▸ Task to complete:
The response should consist of the records that follow, printed exactly.

START Information supplied

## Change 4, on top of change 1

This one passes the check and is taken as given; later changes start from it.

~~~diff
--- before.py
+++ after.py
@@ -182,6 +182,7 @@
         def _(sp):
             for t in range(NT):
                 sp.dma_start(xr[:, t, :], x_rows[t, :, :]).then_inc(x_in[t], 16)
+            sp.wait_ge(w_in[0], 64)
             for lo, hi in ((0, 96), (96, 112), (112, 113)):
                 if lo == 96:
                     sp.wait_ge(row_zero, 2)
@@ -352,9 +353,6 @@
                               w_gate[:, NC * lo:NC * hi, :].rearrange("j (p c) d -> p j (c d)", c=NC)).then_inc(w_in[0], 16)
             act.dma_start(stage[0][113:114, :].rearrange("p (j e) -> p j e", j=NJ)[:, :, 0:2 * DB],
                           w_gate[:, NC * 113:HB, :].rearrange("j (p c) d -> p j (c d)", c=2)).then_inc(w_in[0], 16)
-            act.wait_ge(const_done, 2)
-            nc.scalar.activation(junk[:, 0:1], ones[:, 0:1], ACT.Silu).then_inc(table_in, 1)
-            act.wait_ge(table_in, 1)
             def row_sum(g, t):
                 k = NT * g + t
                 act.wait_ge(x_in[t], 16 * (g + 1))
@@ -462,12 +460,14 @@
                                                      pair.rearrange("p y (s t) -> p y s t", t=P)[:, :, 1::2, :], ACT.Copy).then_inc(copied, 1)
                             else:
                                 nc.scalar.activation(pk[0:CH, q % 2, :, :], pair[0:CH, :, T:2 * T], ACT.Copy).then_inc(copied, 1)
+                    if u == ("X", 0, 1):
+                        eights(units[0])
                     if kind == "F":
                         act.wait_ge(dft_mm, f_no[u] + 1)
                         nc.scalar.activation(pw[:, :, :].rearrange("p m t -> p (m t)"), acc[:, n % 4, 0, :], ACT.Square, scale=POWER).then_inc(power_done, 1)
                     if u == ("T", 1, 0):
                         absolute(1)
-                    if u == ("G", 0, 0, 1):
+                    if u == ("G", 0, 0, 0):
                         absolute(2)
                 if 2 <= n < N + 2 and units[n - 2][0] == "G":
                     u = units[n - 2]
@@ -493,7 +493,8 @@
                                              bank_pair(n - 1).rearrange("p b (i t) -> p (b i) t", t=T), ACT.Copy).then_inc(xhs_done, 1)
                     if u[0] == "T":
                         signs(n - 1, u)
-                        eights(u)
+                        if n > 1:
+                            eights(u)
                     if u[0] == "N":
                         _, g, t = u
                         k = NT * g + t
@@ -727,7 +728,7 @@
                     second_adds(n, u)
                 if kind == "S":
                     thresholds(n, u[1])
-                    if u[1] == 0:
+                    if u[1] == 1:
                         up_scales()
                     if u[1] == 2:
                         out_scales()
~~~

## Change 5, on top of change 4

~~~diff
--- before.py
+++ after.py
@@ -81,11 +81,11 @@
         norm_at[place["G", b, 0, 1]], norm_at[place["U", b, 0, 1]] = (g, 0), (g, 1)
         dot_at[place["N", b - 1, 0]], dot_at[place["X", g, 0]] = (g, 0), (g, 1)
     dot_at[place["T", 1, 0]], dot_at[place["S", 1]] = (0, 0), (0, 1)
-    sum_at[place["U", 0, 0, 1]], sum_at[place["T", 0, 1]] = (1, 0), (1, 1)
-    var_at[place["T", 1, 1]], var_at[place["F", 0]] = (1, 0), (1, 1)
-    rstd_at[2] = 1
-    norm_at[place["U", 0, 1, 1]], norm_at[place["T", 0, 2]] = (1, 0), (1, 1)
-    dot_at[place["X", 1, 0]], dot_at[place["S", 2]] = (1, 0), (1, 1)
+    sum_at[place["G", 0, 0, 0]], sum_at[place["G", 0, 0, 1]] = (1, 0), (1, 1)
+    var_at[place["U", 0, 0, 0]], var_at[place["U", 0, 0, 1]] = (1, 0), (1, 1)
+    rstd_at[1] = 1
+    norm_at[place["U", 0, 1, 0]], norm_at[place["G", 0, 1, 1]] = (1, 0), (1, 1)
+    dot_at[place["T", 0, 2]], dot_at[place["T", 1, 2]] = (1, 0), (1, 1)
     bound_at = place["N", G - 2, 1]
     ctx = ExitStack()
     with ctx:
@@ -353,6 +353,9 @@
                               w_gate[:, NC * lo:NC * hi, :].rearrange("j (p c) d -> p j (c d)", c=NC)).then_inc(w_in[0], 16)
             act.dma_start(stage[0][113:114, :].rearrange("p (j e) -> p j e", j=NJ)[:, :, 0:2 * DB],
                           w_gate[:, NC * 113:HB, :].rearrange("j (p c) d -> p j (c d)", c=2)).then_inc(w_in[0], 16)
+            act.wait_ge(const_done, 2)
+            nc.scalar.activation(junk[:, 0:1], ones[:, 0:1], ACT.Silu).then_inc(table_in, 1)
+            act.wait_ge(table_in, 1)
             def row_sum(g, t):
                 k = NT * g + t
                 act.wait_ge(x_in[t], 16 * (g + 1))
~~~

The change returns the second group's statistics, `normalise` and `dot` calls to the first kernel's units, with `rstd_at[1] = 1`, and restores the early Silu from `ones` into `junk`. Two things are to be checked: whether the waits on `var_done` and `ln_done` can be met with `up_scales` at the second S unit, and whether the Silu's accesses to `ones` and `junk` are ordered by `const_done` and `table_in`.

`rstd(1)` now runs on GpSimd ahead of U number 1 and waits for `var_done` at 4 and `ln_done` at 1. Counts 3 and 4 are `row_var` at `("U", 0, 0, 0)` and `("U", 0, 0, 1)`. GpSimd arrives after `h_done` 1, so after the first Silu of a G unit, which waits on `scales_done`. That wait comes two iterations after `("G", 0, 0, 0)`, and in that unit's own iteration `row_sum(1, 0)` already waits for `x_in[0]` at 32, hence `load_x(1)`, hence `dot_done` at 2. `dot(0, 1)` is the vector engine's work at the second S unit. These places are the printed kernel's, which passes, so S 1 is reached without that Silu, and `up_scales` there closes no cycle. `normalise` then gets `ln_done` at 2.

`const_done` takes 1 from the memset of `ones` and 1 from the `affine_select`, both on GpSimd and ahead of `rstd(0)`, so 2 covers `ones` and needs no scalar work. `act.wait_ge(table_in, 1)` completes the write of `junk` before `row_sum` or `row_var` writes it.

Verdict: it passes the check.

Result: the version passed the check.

END Information supplied

▸ Task response:
## Change 4, on top of change 1

This one passes the check and is taken as given; later changes start from it.

~~~diff
--- before.py
+++ after.py
@@ -182,6 +182,7 @@
         def _(sp):
             for t in range(NT):
                 sp.dma_start(xr[:, t, :], x_rows[t, :, :]).then_inc(x_in[t], 16)
+            sp.wait_ge(w_in[0], 64)
             for lo, hi in ((0, 96), (96, 112), (112, 113)):
                 if lo == 96:
                     sp.wait_ge(row_zero, 2)
@@ -352,9 +353,6 @@
                               w_gate[:, NC * lo:NC * hi, :].rearrange("j (p c) d -> p j (c d)", c=NC)).then_inc(w_in[0], 16)
             act.dma_start(stage[0][113:114, :].rearrange("p (j e) -> p j e", j=NJ)[:, :, 0:2 * DB],
                           w_gate[:, NC * 113:HB, :].rearrange("j (p c) d -> p j (c d)", c=2)).then_inc(w_in[0], 16)
-            act.wait_ge(const_done, 2)
-            nc.scalar.activation(junk[:, 0:1], ones[:, 0:1], ACT.Silu).then_inc(table_in, 1)
-            act.wait_ge(table_in, 1)
             def row_sum(g, t):
                 k = NT * g + t
                 act.wait_ge(x_in[t], 16 * (g + 1))
@@ -462,12 +460,14 @@
                                                      pair.rearrange("p y (s t) -> p y s t", t=P)[:, :, 1::2, :], ACT.Copy).then_inc(copied, 1)
                             else:
                                 nc.scalar.activation(pk[0:CH, q % 2, :, :], pair[0:CH, :, T:2 * T], ACT.Copy).then_inc(copied, 1)
+                    if u == ("X", 0, 1):
+                        eights(units[0])
                     if kind == "F":
                         act.wait_ge(dft_mm, f_no[u] + 1)
                         nc.scalar.activation(pw[:, :, :].rearrange("p m t -> p (m t)"), acc[:, n % 4, 0, :], ACT.Square, scale=POWER).then_inc(power_done, 1)
                     if u == ("T", 1, 0):
                         absolute(1)
-                    if u == ("G", 0, 0, 1):
+                    if u == ("G", 0, 0, 0):
                         absolute(2)
                 if 2 <= n < N + 2 and units[n - 2][0] == "G":
                     u = units[n - 2]
@@ -493,7 +493,8 @@
                                              bank_pair(n - 1).rearrange("p b (i t) -> p (b i) t", t=T), ACT.Copy).then_inc(xhs_done, 1)
                     if u[0] == "T":
                         signs(n - 1, u)
-                        eights(u)
+                        if n > 1:
+                            eights(u)
                     if u[0] == "N":
                         _, g, t = u
                         k = NT * g + t
@@ -727,7 +728,7 @@
                     second_adds(n, u)
                 if kind == "S":
                     thresholds(n, u[1])
-                    if u[1] == 0:
+                    if u[1] == 1:
                         up_scales()
                     if u[1] == 2:
                         out_scales()
~~~

## Change 5, on top of change 4

~~~diff
--- before.py
+++ after.py
@@ -81,11 +81,11 @@
         norm_at[place["G", b, 0, 1]], norm_at[place["U", b, 0, 1]] = (g, 0), (g, 1)
         dot_at[place["N", b - 1, 0]], dot_at[place["X", g, 0]] = (g, 0), (g, 1)
     dot_at[place["T", 1, 0]], dot_at[place["S", 1]] = (0, 0), (0, 1)
-    sum_at[place["U", 0, 0, 1]], sum_at[place["T", 0, 1]] = (1, 0), (1, 1)
-    var_at[place["T", 1, 1]], var_at[place["F", 0]] = (1, 0), (1, 1)
-    rstd_at[2] = 1
-    norm_at[place["U", 0, 1, 1]], norm_at[place["T", 0, 2]] = (1, 0), (1, 1)
-    dot_at[place["X", 1, 0]], dot_at[place["S", 2]] = (1, 0), (1, 1)
+    sum_at[place["G", 0, 0, 0]], sum_at[place["G", 0, 0, 1]] = (1, 0), (1, 1)
+    var_at[place["U", 0, 0, 0]], var_at[place["U", 0, 0, 1]] = (1, 0), (1, 1)
+    rstd_at[1] = 1
+    norm_at[place["U", 0, 1, 0]], norm_at[place["G", 0, 1, 1]] = (1, 0), (1, 1)
+    dot_at[place["T", 0, 2]], dot_at[place["T", 1, 2]] = (1, 0), (1, 1)
     bound_at = place["N", G - 2, 1]
     ctx = ExitStack()
     with ctx:
@@ -353,6 +353,9 @@
                               w_gate[:, NC * lo:NC * hi, :].rearrange("j (p c) d -> p j (c d)", c=NC)).then_inc(w_in[0], 16)
             act.dma_start(stage[0][113:114, :].rearrange("p (j e) -> p j e", j=NJ)[:, :, 0:2 * DB],
                           w_gate[:, NC * 113:HB, :].rearrange("j (p c) d -> p j (c d)", c=2)).then_inc(w_in[0], 16)
+            act.wait_ge(const_done, 2)
+            nc.scalar.activation(junk[:, 0:1], ones[:, 0:1], ACT.Silu).then_inc(table_in, 1)
+            act.wait_ge(table_in, 1)
             def row_sum(g, t):
                 k = NT * g + t
                 act.wait_ge(x_in[t], 16 * (g + 1))
~~~

The change returns the second group's statistics, `normalise` and `dot` calls to the first kernel's units, with `rstd_at[1] = 1`, and restores the early Silu from `ones` into `junk`. Two things are to be checked: whether the waits on `var_done` and `ln_done` can be met with `up_scales` at the second S unit, and whether the Silu's accesses to `ones` and `junk` are ordered by `const_done` and `table_in`.

`rstd(1)` now runs on GpSimd ahead of U number 1 and waits for `var_done` at 4 and `ln_done` at 1. Counts 3 and 4 are `row_var` at `("U", 0, 0, 0)` and `("U", 0, 0, 1)`. GpSimd arrives after `h_done` 1, so after the first Silu of a G unit, which waits on `scales_done`. That wait comes two iterations after `("G", 0, 0, 0)`, and in that unit's own iteration `row_sum(1, 0)` already waits for `x_in[0]` at 32, hence `load_x(1)`, hence `dot_done` at 2. `dot(0, 1)` is the vector engine's work at the second S unit. These places are the printed kernel's, which passes, so S 1 is reached without that Silu, and `up_scales` there closes no cycle. `normalise` then gets `ln_done` at 2.

`const_done` takes 1 from the memset of `ones` and 1 from the `affine_select`, both on GpSimd and ahead of `rstd(0)`, so 2 covers `ones` and needs no scalar work. `act.wait_ge(table_in, 1)` completes the write of `junk` before `row_sum` or `row_var` writes it.

Verdict: it passes the check.

Result: the version passed the check.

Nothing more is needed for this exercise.